Appen declined to make an attributable comment.
“If we suspect that a user has violated the terms of service, Toloka will carry out an identity check and request an ID photo as well as a photo of the user holding the ID,” explains Geo Dzhikaev , responsible for Toloka operations.
Driven by a global rush toward AI, the global labeling and data collection industry is expected to reach more than $17.1 billion by 2030, according to Grand View Research, a market research firm and advice. Crowdsourcing platforms such as Toloka, Appen, Clickworker, Teemwork.AI and OneForma connect millions of remote workers in the Global South to tech companies located in Silicon Valley. The platforms publish microtasks from their technology clients, which include Amazon, Microsoft Azure, Salesforce, Google, Nvidia, Boeing and Adobe. Many platforms also partner with Microsoft’s own data services platform, the Universal Human Relevance System (UHRS).
These workers are primarily based in East Africa, Venezuela, Pakistan, India and the Philippines, although there are even some workers in refugee camps, which label, evaluate and generate data. Workers are paid by the piece, with pay ranging from a penny to a few dollars, although the high end is considered a rare find, workers say. “The nature of the work often feels like digital servitude, but it’s a necessity to make a living,” says Hassan, who now also works for Clickworker and Appen.
Sometimes workers are asked to upload audio, images and videos, which contribute to the datasets used to train the AI. Workers are usually not sure how their submissions will be handled, but these can be quite personal: on Clickworker’s Worker Jobs tab, a task says: “Show us your baby/child!” Help teach AI by taking 5 photos of your baby/child! » for €2 ($2.15). The next one says: “Let your minor (aged 13-17) participate in an interesting selfie project! »
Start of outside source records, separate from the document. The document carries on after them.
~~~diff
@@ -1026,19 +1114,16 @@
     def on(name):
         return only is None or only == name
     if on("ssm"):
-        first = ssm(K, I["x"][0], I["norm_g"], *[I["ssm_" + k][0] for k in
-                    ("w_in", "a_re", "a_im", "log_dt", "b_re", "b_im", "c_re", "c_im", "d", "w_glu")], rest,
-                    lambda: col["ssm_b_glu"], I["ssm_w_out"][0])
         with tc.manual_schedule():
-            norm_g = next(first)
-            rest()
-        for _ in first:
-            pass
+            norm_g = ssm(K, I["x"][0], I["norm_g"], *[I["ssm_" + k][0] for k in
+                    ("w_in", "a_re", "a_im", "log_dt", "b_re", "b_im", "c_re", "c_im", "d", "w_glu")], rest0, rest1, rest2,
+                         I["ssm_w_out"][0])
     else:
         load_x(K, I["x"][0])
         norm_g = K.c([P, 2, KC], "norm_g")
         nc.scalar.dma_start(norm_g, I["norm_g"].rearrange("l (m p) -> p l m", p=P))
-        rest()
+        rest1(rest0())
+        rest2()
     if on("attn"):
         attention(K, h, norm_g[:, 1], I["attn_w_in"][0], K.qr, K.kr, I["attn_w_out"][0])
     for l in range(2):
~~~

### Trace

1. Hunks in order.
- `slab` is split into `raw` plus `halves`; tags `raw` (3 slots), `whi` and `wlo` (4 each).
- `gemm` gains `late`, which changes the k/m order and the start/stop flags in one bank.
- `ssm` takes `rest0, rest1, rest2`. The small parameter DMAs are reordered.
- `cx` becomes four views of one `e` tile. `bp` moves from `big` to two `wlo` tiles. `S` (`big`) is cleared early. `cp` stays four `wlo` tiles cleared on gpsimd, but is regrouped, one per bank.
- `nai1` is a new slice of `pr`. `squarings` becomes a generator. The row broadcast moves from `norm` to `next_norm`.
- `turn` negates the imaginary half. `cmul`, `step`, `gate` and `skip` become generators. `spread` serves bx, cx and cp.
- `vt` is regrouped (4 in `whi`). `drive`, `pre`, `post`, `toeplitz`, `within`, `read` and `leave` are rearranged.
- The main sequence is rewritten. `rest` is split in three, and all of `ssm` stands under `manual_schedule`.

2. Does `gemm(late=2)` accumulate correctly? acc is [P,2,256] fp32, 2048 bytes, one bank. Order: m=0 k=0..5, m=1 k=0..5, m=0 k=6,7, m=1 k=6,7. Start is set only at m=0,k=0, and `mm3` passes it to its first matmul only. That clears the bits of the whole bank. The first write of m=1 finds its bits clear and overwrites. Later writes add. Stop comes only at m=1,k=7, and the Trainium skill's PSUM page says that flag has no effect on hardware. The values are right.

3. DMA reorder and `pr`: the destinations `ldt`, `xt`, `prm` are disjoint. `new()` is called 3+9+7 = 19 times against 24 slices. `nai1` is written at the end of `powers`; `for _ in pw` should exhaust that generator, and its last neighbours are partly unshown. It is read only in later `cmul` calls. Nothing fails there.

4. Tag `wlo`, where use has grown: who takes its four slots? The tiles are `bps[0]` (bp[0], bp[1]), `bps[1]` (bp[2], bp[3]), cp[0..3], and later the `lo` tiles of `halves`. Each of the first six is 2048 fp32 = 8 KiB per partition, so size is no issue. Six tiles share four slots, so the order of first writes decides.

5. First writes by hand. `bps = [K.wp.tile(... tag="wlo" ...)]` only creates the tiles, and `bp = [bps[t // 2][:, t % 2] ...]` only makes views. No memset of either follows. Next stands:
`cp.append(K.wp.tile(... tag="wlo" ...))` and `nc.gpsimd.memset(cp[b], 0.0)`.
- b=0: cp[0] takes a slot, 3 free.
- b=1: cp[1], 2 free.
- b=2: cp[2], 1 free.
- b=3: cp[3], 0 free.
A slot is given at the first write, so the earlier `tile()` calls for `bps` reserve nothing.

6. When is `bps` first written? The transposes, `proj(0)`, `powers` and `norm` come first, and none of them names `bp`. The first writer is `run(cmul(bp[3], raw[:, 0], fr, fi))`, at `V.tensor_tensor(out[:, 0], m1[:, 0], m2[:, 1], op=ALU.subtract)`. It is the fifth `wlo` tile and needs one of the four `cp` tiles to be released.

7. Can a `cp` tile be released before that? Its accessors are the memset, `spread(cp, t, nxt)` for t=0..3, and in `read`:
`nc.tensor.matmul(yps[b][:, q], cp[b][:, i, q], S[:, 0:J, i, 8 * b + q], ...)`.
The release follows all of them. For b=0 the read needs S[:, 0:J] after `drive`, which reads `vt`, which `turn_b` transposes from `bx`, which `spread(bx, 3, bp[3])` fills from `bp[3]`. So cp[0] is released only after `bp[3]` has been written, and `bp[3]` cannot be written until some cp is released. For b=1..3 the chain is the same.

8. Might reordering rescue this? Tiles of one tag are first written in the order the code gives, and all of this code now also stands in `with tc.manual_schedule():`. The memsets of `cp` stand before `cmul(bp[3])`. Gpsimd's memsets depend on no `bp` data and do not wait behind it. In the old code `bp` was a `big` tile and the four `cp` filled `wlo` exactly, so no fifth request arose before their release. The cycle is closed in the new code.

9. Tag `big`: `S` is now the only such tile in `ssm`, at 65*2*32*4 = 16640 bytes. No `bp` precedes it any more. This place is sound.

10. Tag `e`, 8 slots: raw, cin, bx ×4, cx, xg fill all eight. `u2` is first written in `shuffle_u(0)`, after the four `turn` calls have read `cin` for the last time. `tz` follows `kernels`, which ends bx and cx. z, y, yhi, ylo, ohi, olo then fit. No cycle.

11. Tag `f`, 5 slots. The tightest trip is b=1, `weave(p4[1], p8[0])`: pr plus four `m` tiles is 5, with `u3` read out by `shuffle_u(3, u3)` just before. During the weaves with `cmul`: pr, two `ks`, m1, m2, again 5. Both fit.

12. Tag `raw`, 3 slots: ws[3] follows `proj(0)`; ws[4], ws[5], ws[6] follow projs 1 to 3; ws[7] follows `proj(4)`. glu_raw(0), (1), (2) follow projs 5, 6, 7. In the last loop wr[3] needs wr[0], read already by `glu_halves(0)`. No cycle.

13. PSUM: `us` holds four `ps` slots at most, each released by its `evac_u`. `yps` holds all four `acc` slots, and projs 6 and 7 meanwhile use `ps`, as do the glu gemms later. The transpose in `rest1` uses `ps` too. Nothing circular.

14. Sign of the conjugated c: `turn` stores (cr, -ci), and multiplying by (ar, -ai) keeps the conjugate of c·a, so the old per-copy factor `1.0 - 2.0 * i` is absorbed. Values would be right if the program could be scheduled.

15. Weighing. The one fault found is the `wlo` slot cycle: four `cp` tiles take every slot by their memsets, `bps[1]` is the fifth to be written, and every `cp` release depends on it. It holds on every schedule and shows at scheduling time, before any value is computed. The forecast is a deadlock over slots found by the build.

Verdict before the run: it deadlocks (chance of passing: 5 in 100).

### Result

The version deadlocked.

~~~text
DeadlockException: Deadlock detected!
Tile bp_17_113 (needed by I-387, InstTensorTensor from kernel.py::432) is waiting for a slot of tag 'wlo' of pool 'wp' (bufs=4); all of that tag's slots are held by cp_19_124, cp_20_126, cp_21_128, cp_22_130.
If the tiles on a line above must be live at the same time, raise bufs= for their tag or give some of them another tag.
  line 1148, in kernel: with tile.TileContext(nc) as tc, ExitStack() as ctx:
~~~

Some tasks involve content moderation, helping the AI distinguish between innocent content and that which contains violence, hate speech or adult images. Hassan shared screen recordings of the tasks available the day he spoke with WIRED. A UHRS task asked him to identify “whore”, “c**t”, “dick” and “slut” from a body of text. For Toloka, she was shown pages and pages of partially naked bodies, including sexualized images, lingerie advertisements, a sculpture on display, and even a naked body taken from a Renaissance-style painting. Task? Decipher adult from benign to help the algorithm distinguish between salacious and entitled torsos.